[Opening Exercise inputs section]

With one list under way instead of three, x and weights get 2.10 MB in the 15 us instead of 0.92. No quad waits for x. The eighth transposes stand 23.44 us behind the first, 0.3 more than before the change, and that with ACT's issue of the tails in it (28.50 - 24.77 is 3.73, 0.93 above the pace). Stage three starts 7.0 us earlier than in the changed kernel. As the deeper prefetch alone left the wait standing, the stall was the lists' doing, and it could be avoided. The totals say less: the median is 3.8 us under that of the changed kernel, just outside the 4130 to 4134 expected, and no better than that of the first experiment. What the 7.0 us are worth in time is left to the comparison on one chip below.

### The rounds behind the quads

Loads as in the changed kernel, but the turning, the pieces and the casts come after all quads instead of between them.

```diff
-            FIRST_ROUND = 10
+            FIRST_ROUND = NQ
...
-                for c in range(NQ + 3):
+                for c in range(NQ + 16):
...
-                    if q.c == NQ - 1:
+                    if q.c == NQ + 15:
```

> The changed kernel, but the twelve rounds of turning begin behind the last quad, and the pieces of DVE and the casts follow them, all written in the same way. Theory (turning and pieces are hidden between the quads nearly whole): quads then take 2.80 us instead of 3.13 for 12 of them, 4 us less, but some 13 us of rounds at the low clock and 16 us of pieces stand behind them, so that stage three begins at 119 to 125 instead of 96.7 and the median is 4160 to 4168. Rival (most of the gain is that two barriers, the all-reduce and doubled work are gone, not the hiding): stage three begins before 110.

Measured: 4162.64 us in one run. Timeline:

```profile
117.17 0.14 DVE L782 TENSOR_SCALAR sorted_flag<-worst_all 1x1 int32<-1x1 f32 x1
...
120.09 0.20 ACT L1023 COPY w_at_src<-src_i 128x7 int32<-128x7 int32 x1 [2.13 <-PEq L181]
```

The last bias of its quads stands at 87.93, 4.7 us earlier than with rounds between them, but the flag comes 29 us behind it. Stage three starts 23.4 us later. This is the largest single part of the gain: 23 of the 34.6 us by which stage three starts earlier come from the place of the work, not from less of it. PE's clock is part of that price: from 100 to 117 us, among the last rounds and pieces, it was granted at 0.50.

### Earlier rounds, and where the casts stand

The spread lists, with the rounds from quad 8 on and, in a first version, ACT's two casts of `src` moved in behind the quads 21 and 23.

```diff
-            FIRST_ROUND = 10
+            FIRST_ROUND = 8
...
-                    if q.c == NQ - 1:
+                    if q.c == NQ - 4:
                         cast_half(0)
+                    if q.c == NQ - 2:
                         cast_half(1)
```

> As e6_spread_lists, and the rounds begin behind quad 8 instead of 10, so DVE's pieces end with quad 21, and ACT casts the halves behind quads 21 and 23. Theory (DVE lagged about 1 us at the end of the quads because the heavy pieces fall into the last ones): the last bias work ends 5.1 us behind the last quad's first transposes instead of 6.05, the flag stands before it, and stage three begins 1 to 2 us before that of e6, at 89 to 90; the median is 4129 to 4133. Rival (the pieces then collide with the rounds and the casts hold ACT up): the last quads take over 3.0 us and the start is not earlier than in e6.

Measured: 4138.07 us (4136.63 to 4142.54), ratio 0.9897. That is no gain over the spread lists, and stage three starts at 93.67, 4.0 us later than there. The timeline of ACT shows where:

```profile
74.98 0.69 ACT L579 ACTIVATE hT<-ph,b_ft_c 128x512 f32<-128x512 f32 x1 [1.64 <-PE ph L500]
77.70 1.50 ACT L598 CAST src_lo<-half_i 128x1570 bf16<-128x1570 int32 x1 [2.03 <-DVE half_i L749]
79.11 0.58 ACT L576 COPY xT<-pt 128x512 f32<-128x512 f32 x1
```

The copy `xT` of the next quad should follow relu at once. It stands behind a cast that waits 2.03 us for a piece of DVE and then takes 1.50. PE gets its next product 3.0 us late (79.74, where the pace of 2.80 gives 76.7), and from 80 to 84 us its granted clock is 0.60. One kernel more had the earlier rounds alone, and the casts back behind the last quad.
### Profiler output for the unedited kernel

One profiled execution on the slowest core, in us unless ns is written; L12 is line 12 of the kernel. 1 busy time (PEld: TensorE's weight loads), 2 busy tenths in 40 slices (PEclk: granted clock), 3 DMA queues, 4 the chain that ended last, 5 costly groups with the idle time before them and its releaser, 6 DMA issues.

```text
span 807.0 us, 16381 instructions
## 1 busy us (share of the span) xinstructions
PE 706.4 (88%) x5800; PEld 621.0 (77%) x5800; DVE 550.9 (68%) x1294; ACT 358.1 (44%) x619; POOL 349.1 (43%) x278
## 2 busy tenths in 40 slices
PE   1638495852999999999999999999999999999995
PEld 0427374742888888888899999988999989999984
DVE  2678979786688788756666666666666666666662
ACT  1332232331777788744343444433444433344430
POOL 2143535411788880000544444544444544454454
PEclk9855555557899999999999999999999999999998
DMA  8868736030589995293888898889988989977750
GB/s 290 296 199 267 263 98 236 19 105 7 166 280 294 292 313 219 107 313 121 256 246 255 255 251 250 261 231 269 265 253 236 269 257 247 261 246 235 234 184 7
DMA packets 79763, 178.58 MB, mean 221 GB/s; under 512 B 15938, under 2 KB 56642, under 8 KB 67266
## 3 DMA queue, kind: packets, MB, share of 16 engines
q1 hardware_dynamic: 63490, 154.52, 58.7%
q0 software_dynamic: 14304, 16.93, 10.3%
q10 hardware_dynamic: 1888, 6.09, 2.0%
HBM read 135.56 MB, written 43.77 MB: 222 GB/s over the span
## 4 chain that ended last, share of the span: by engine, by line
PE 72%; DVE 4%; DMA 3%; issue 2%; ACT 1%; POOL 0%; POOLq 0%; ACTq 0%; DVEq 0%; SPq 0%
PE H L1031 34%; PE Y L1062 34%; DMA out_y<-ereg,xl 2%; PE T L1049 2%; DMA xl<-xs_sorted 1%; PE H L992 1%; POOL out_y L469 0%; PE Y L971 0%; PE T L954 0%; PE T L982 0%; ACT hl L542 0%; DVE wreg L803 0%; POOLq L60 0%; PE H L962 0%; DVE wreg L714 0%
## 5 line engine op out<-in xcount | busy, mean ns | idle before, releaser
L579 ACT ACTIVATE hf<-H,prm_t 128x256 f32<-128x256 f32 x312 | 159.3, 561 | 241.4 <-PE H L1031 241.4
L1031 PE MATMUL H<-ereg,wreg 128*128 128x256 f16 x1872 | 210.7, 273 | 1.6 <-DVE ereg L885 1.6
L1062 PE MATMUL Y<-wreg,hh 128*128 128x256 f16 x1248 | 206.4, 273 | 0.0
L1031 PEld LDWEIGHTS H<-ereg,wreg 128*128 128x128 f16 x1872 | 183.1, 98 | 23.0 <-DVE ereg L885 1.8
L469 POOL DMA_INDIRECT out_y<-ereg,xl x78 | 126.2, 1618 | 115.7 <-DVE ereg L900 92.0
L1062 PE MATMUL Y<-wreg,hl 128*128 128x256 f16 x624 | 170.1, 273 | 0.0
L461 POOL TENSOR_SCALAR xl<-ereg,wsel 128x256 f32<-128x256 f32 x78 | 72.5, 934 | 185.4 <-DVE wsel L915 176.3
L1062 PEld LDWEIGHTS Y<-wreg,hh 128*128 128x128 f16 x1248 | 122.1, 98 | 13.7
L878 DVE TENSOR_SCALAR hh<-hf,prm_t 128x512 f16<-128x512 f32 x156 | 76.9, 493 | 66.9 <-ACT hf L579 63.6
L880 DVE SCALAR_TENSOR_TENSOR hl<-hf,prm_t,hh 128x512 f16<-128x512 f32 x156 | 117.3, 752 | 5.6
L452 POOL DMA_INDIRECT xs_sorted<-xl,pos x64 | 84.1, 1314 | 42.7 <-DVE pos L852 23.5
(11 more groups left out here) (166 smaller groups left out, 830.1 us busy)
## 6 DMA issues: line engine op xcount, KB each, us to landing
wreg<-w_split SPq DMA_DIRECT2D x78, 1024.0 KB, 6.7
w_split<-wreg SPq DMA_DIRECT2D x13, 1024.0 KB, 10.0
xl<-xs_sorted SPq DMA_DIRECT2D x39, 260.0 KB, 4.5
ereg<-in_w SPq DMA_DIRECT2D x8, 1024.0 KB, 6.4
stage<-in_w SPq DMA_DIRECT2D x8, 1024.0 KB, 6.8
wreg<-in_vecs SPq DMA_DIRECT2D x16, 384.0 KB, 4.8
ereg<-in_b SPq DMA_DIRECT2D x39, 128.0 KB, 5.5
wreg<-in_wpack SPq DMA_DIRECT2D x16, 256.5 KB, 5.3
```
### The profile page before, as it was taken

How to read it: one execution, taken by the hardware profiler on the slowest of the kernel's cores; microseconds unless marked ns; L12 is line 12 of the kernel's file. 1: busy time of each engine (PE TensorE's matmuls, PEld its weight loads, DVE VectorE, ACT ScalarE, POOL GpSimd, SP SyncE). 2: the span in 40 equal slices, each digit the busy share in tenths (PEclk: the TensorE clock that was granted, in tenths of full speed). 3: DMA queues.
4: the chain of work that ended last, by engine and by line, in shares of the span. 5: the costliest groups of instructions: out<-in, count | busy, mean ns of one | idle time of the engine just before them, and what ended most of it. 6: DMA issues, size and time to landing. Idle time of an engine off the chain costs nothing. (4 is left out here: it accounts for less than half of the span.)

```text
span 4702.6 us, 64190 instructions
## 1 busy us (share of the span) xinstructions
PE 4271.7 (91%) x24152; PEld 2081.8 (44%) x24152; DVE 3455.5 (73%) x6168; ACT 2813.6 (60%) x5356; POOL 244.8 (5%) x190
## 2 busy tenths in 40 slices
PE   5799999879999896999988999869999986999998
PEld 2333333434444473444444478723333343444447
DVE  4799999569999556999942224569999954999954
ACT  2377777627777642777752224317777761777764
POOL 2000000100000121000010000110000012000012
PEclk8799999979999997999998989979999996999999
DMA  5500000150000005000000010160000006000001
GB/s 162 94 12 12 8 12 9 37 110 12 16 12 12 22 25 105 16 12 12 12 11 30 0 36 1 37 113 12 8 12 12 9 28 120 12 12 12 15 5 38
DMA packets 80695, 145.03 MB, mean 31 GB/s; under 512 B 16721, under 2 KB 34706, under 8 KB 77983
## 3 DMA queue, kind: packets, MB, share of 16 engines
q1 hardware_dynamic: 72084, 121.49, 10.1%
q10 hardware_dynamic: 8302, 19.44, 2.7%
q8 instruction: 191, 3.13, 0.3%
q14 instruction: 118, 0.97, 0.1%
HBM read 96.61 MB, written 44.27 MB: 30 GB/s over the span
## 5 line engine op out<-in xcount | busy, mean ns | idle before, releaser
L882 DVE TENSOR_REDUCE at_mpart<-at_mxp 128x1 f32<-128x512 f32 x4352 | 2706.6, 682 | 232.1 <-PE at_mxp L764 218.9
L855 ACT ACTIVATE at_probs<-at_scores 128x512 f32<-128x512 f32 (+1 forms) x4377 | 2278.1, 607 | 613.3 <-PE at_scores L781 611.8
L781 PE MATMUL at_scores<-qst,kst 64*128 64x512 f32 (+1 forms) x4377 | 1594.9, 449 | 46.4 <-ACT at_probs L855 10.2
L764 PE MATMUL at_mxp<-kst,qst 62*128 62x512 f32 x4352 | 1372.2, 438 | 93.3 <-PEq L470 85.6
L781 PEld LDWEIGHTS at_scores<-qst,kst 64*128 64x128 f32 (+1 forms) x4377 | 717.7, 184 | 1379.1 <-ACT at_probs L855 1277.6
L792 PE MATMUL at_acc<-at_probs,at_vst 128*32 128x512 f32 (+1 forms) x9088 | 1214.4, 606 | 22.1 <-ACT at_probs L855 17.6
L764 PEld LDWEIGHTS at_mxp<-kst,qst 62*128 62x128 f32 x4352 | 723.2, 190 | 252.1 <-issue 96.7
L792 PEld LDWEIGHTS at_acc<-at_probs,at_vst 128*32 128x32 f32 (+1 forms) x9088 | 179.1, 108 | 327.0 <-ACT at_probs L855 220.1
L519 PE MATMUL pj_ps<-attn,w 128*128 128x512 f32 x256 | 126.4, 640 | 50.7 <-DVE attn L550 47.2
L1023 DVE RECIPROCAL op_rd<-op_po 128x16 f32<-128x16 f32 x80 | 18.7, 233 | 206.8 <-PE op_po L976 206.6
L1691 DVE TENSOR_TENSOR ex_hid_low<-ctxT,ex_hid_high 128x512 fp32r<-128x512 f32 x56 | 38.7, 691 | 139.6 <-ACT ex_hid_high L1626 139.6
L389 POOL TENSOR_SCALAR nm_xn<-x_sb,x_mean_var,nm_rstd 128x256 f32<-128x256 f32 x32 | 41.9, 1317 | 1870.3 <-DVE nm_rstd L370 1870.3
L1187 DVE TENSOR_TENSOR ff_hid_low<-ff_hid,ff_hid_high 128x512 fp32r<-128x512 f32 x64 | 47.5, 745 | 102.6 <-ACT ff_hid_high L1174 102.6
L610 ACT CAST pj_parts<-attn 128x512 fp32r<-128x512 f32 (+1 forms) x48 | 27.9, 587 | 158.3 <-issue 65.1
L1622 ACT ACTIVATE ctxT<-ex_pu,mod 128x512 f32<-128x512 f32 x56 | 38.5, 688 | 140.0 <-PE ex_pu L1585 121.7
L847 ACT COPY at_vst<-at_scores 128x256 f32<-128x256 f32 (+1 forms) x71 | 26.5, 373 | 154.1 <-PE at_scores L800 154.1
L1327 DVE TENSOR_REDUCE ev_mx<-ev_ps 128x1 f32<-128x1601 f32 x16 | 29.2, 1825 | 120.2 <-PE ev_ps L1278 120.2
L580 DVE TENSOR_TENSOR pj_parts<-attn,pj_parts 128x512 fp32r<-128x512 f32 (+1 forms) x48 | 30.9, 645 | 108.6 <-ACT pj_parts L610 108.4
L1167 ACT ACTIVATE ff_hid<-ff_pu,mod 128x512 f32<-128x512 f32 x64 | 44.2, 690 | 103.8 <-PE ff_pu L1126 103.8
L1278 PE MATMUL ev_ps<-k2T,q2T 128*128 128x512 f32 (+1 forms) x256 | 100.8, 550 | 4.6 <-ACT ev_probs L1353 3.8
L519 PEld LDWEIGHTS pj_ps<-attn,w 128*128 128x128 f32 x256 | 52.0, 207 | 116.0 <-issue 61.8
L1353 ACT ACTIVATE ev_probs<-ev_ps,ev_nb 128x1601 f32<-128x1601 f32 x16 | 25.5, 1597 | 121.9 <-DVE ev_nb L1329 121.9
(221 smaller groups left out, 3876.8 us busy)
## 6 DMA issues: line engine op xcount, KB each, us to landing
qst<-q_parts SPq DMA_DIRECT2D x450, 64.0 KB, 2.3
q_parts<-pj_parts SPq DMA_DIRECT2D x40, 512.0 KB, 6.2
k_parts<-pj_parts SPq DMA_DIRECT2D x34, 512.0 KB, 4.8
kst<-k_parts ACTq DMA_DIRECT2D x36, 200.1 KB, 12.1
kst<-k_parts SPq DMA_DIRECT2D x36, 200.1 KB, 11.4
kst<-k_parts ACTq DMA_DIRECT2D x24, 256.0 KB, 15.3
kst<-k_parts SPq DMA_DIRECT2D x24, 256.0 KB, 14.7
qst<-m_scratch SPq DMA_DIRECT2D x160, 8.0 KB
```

[Closing Exercise inputs section]

Directions for this task
Filter the listing above so that only lines holding the word "packets" remain, and report those lines.

Solved problem
DMA packets 79763, 178.58 MB, mean 221 GB/s; under 512 B 15938, under 2 KB 56642, under 8 KB 67266
## 3 DMA queue, kind: packets, MB, share of 16 engines
DMA packets 80695, 145.03 MB, mean 31 GB/s; under 512 B 16721, under 2 KB 34706, under 8 KB 77983
## 3 DMA queue, kind: packets, MB, share of 16 engines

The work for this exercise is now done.